Directions for this task
From the entries that follow, gather each line holding the word "positions".

Records excerpted from a collection
####
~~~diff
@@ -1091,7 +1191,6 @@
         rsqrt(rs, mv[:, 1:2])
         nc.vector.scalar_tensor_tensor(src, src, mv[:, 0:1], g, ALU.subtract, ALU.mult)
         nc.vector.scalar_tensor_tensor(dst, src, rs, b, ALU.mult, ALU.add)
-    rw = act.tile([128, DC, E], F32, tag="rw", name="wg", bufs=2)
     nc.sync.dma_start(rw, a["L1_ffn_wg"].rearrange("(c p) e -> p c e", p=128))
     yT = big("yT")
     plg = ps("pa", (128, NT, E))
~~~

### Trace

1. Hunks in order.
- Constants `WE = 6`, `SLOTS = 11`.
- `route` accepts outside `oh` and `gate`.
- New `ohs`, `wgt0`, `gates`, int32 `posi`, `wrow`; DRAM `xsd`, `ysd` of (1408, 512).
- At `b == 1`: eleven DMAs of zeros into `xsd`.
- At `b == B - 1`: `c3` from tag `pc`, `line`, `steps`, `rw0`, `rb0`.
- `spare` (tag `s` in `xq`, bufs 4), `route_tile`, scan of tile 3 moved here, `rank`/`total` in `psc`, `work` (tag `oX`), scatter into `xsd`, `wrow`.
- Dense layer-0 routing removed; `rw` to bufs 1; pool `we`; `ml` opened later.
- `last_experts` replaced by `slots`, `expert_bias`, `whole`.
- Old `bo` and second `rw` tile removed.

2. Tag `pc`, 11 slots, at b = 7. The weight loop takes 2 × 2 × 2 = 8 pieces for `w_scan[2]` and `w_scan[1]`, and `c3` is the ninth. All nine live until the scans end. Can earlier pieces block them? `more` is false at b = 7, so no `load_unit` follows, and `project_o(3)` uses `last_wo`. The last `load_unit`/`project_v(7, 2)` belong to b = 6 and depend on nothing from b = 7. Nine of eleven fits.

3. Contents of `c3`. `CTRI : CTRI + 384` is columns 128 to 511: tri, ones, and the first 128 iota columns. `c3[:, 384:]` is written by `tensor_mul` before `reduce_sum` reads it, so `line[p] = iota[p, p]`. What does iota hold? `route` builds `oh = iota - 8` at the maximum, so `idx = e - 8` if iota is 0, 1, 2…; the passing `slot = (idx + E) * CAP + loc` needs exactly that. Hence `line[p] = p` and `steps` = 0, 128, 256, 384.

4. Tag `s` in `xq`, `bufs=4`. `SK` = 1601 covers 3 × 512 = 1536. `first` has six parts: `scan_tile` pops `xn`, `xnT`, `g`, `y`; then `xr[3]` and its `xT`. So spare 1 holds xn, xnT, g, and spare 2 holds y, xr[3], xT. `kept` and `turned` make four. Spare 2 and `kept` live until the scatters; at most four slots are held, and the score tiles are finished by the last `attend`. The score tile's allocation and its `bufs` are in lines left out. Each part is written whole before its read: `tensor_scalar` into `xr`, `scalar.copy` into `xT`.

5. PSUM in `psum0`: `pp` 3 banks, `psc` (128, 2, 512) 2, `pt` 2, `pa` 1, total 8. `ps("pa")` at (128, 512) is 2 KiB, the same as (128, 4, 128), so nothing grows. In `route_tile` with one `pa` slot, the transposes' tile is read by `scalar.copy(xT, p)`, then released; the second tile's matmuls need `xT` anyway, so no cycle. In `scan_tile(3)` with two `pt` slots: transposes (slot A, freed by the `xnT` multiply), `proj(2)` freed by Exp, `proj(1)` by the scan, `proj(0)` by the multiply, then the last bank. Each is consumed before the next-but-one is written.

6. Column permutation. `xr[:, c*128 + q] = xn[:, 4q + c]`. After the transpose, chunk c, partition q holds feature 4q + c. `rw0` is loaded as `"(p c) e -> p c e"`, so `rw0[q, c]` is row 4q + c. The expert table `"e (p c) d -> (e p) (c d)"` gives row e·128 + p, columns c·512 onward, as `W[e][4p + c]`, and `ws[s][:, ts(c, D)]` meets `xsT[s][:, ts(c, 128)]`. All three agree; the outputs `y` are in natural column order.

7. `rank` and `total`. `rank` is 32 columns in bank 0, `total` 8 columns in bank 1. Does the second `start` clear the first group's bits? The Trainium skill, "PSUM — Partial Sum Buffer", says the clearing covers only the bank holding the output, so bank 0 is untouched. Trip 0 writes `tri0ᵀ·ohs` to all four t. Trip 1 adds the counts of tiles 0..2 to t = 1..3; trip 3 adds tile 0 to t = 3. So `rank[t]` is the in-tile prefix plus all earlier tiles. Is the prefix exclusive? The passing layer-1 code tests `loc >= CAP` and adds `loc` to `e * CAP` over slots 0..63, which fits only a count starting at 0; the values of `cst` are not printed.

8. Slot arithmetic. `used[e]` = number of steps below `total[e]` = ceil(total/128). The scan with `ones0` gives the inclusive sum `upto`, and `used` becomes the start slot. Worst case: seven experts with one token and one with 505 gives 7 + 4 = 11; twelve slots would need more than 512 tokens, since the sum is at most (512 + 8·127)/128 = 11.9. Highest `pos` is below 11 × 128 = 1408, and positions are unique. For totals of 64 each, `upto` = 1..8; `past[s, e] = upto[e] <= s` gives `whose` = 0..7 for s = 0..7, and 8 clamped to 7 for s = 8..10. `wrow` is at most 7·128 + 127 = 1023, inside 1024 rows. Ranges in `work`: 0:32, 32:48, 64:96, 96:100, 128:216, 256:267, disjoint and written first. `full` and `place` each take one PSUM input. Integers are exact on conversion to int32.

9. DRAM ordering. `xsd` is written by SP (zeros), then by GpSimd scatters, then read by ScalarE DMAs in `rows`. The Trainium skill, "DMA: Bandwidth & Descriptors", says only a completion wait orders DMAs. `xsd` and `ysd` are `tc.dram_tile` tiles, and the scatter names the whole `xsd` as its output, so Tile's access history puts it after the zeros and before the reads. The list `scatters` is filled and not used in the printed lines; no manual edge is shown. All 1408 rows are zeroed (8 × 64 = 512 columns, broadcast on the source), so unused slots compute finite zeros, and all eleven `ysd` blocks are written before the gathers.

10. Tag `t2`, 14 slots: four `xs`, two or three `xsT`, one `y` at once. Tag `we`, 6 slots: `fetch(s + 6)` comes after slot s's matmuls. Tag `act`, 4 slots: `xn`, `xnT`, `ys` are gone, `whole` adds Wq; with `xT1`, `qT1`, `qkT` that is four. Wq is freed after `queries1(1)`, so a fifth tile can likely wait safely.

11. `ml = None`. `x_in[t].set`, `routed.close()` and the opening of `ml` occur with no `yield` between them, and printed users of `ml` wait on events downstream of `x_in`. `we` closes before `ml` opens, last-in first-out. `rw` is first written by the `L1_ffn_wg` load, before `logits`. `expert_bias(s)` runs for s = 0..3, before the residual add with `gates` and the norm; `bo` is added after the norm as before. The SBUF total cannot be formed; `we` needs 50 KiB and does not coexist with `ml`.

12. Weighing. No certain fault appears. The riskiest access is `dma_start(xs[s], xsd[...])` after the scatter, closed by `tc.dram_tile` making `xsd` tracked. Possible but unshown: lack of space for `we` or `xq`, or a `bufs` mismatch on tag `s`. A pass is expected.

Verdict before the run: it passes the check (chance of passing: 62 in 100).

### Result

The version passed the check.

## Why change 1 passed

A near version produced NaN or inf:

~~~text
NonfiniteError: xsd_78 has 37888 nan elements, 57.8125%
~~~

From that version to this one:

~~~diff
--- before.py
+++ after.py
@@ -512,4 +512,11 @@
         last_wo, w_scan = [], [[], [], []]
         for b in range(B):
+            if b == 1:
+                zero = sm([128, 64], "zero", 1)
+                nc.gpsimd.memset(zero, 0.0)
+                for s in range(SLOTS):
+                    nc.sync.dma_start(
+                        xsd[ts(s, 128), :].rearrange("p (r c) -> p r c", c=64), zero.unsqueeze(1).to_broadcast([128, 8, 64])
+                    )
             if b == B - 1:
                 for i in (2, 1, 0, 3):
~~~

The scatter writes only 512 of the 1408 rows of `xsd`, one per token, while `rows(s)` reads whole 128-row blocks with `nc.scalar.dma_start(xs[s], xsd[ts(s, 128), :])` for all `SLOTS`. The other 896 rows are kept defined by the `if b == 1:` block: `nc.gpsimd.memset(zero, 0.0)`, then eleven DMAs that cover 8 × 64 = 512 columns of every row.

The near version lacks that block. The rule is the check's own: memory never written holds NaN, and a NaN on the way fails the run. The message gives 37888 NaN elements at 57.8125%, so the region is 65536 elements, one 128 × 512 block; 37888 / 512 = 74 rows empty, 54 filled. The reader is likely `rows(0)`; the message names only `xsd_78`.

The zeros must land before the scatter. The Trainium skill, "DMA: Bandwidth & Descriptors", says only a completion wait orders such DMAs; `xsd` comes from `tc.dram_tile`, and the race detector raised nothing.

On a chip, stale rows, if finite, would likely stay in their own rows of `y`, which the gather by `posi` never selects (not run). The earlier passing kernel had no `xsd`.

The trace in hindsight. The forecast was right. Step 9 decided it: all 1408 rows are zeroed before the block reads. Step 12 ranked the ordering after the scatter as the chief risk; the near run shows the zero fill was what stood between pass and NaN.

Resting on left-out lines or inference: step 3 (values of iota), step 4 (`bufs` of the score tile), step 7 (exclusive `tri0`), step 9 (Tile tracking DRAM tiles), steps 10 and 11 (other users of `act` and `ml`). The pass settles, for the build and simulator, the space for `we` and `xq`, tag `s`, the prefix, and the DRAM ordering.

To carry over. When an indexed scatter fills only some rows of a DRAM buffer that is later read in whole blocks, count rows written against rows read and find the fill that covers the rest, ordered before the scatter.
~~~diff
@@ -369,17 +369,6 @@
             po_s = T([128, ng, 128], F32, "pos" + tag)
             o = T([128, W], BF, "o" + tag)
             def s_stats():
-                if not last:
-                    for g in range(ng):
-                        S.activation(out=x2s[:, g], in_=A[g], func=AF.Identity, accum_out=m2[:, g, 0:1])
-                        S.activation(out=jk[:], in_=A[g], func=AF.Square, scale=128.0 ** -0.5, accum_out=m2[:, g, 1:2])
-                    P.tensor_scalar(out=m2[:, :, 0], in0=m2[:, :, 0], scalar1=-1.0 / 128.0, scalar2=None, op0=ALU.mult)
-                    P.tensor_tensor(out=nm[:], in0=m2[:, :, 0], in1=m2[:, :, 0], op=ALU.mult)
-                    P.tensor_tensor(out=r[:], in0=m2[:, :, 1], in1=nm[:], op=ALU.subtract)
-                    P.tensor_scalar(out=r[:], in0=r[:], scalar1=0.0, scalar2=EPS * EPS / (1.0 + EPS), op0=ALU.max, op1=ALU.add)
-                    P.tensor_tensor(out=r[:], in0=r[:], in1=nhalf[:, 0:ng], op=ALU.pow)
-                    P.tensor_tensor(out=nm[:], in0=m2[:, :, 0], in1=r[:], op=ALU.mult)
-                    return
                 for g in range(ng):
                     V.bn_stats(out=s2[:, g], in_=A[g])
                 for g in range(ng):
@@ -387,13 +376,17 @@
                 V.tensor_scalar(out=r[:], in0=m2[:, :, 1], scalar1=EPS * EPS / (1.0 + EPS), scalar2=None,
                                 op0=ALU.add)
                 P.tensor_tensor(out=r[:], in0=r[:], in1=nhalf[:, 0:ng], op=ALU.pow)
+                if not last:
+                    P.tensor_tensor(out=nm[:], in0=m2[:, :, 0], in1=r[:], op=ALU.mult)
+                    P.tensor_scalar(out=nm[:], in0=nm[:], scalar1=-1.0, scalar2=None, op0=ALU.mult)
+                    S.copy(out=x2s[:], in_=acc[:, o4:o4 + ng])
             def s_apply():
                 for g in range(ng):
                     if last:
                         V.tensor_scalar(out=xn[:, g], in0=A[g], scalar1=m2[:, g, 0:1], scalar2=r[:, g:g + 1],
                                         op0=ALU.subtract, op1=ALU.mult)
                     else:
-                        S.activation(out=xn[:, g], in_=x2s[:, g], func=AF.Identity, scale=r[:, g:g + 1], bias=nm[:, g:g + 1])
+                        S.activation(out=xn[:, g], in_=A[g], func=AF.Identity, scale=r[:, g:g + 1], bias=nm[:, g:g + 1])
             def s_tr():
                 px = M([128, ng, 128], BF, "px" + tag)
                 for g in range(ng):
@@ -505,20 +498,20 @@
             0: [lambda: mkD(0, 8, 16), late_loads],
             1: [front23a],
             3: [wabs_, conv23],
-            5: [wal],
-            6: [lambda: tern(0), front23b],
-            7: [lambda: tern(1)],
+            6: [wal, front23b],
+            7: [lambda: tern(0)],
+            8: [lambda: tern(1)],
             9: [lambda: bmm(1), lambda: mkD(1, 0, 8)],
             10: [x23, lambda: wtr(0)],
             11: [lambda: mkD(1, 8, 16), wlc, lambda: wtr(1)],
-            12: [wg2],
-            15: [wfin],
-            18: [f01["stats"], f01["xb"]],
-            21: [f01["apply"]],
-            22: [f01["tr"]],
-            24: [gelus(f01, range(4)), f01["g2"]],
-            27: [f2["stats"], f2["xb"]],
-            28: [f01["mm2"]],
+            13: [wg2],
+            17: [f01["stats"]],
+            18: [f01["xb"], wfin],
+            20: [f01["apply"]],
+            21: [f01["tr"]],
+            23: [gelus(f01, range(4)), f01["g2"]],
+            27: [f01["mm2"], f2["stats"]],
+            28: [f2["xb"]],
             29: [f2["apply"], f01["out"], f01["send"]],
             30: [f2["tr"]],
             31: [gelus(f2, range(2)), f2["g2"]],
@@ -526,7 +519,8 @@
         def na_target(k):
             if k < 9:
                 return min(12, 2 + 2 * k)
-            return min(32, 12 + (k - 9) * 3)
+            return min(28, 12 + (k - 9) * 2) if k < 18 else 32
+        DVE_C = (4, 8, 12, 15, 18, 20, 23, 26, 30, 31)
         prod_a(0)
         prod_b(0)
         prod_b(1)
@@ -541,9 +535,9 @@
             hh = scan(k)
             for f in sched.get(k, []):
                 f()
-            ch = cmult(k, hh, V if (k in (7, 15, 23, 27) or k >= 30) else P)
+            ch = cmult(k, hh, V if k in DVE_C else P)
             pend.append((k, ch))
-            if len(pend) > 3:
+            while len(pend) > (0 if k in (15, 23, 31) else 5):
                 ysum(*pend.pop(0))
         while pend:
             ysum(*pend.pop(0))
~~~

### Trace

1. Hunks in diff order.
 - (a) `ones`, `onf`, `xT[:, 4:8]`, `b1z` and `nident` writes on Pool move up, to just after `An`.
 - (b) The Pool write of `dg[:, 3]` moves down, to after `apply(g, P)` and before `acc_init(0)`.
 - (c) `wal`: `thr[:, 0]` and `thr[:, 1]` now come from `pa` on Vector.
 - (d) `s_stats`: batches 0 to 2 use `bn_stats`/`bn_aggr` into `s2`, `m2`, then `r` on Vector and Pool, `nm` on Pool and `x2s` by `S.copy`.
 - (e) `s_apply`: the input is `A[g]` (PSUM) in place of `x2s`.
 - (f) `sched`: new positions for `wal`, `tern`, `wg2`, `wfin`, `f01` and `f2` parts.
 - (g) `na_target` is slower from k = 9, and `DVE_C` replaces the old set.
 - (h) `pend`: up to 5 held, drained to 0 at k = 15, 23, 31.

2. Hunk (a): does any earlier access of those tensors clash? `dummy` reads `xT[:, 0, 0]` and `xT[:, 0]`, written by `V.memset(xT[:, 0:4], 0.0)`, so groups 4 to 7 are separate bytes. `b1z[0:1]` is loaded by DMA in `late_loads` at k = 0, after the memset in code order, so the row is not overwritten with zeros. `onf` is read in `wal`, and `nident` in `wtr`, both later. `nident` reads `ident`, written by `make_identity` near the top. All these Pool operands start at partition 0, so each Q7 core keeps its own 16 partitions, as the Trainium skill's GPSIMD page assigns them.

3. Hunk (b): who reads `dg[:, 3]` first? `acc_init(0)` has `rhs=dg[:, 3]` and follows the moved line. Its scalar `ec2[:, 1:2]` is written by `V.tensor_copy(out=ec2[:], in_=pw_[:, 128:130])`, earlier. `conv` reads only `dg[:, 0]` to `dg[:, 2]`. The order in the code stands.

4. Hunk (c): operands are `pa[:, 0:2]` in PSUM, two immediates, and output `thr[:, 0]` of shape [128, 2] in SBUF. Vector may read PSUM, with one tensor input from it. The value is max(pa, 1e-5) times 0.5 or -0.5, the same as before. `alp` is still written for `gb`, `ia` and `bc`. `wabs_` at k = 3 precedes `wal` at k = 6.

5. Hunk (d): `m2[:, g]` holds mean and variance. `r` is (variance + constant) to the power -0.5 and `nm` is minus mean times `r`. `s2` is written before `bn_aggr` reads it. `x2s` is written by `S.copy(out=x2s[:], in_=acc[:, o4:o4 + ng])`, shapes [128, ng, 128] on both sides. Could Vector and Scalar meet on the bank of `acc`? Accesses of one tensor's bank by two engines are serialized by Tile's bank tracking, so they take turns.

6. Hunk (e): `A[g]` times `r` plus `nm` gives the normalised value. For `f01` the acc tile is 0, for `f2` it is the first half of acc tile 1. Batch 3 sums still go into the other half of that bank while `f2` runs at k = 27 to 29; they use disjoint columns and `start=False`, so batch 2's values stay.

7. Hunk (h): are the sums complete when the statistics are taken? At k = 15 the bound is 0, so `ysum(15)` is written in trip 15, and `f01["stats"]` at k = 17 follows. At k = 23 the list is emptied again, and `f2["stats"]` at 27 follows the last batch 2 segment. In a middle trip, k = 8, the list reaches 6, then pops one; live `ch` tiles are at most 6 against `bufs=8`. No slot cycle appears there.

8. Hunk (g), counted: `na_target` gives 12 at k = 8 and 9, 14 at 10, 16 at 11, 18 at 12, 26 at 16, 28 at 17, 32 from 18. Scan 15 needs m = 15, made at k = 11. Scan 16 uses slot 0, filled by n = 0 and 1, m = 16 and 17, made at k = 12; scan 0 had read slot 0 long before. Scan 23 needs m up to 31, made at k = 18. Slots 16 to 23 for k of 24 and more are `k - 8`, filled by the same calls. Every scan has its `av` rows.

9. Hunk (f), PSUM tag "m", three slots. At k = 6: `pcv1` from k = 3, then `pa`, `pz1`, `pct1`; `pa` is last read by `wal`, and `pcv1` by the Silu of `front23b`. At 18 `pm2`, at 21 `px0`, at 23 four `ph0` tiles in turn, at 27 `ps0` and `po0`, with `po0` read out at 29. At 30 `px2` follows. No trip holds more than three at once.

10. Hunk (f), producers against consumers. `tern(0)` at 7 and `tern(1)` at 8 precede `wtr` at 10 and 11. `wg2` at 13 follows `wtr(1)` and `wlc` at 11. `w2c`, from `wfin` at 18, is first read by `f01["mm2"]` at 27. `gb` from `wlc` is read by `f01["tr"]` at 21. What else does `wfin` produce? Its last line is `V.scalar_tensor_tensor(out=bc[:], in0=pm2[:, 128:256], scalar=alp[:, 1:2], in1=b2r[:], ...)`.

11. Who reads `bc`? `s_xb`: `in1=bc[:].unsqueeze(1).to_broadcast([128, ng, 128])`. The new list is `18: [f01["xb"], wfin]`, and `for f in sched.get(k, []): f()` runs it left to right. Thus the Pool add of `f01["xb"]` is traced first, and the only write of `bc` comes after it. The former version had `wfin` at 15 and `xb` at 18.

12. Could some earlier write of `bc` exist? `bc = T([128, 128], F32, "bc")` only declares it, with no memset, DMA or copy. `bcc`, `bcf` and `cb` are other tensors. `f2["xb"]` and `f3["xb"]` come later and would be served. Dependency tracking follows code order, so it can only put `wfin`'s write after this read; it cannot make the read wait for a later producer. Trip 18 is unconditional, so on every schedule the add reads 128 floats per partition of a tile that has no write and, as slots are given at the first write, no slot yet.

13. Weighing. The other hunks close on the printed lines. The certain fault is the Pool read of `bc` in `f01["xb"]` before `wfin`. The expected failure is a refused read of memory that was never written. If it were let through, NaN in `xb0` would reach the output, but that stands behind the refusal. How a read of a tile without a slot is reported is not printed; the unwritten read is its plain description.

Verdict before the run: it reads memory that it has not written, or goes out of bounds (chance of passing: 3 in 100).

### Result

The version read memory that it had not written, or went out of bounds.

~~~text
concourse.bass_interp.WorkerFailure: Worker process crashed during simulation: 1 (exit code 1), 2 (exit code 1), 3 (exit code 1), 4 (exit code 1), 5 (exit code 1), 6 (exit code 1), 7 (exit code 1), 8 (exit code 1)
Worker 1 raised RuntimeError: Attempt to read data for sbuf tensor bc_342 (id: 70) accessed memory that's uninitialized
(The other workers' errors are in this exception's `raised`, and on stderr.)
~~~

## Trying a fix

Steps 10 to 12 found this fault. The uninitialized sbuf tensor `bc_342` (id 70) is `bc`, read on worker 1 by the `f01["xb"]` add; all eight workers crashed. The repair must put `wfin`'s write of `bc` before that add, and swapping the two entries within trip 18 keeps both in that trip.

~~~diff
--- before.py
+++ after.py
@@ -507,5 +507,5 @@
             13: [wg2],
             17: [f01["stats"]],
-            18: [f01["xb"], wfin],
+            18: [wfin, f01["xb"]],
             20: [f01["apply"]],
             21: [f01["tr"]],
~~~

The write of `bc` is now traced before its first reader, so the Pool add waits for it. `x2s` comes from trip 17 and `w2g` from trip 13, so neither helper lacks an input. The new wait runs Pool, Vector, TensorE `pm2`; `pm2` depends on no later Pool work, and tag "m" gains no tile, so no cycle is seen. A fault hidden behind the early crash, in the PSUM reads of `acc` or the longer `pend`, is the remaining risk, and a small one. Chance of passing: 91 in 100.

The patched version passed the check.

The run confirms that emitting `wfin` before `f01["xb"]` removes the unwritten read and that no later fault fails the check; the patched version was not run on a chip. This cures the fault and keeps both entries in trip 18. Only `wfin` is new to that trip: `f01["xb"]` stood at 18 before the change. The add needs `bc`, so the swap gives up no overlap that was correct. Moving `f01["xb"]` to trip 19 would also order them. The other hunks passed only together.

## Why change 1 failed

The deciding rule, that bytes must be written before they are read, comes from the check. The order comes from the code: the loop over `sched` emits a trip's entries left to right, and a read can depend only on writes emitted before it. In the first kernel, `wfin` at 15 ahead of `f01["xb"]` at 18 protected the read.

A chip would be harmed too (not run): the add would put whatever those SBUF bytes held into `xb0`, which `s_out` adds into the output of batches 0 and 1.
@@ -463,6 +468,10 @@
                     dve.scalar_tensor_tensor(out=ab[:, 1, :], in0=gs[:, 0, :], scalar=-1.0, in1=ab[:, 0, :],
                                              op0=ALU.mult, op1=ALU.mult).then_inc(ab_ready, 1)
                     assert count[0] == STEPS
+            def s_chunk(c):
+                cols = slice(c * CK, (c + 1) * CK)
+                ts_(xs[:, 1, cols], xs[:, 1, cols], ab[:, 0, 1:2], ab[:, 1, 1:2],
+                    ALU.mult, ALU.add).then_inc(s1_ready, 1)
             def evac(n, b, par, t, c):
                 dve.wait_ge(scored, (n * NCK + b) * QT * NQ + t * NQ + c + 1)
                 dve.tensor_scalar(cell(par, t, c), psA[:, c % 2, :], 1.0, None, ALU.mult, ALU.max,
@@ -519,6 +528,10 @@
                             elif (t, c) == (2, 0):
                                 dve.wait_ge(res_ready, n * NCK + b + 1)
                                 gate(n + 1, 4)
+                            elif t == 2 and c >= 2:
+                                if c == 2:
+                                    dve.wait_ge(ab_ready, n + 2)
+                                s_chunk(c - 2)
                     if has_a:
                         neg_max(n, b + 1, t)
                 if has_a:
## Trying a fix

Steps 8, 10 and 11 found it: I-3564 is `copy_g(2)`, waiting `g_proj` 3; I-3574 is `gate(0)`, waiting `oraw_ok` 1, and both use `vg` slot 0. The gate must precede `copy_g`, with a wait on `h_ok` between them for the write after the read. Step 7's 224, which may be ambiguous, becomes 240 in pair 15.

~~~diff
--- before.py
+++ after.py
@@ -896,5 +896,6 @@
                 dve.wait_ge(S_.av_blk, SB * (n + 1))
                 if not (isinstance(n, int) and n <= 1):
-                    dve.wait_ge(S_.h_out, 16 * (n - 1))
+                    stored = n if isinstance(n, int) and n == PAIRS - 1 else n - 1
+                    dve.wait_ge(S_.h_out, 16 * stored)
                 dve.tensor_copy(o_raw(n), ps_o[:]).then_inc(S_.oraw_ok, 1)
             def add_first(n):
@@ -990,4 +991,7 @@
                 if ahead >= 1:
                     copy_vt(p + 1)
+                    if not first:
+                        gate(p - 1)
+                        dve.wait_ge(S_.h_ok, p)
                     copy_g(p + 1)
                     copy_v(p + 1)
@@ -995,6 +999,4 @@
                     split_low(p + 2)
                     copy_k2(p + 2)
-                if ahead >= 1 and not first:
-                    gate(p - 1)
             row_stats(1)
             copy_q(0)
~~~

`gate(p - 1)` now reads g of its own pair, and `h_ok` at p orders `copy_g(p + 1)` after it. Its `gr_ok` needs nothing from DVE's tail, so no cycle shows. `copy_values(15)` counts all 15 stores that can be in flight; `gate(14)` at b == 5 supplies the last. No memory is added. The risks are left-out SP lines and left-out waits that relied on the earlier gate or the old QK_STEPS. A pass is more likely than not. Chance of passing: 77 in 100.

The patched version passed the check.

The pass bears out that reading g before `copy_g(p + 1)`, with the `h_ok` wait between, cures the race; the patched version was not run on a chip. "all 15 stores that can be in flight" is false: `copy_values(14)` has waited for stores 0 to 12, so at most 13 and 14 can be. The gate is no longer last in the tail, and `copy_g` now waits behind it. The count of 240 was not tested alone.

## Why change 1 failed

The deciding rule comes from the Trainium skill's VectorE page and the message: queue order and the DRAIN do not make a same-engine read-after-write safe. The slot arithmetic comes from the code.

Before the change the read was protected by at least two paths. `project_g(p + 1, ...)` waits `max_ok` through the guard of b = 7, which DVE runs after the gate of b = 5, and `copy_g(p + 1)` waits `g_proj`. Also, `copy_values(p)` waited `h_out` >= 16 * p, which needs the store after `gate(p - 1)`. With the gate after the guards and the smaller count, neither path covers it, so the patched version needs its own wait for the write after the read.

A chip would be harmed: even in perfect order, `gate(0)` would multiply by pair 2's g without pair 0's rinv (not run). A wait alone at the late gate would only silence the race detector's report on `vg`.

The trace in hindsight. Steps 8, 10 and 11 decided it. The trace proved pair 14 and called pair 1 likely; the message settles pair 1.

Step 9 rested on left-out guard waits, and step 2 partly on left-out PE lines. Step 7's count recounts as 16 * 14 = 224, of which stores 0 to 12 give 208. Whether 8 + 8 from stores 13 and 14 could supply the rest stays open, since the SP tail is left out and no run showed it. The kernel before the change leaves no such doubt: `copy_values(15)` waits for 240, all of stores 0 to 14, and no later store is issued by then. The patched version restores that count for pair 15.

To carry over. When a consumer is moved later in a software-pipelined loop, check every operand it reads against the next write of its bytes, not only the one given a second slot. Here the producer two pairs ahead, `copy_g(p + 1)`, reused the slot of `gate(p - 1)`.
####
The completed task
8. Slot arithmetic. `used[e]` = number of steps below `total[e]` = ceil(total/128). The scan with `ones0` gives the inclusive sum `upto`, and `used` becomes the start slot. Worst case: seven experts with one token and one with 505 gives 7 + 4 = 11; twelve slots would need more than 512 tokens, since the sum is at most (512 + 8·127)/128 = 11.9. Highest `pos` is below 11 × 128 = 1408, and positions are unique. For totals of 64 each, `upto` = 1..8; `past[s, e] = upto[e] <= s` gives `whose` = 0..7 for s = 0..7, and 8 clamped to 7 for s = 8..10. `wrow` is at most 7·128 + 127 = 1023, inside 1024 rows. Ranges in `work`: 0:32, 32:48, 64:96, 96:100, 128:216, 256:267, disjoint and written first. `full` and `place` each take one PSUM input. Integers are exact on conversion to int32.
 - (f) `sched`: new positions for `wal`, `tern`, `wg2`, `wfin`, `f01` and `f2` parts.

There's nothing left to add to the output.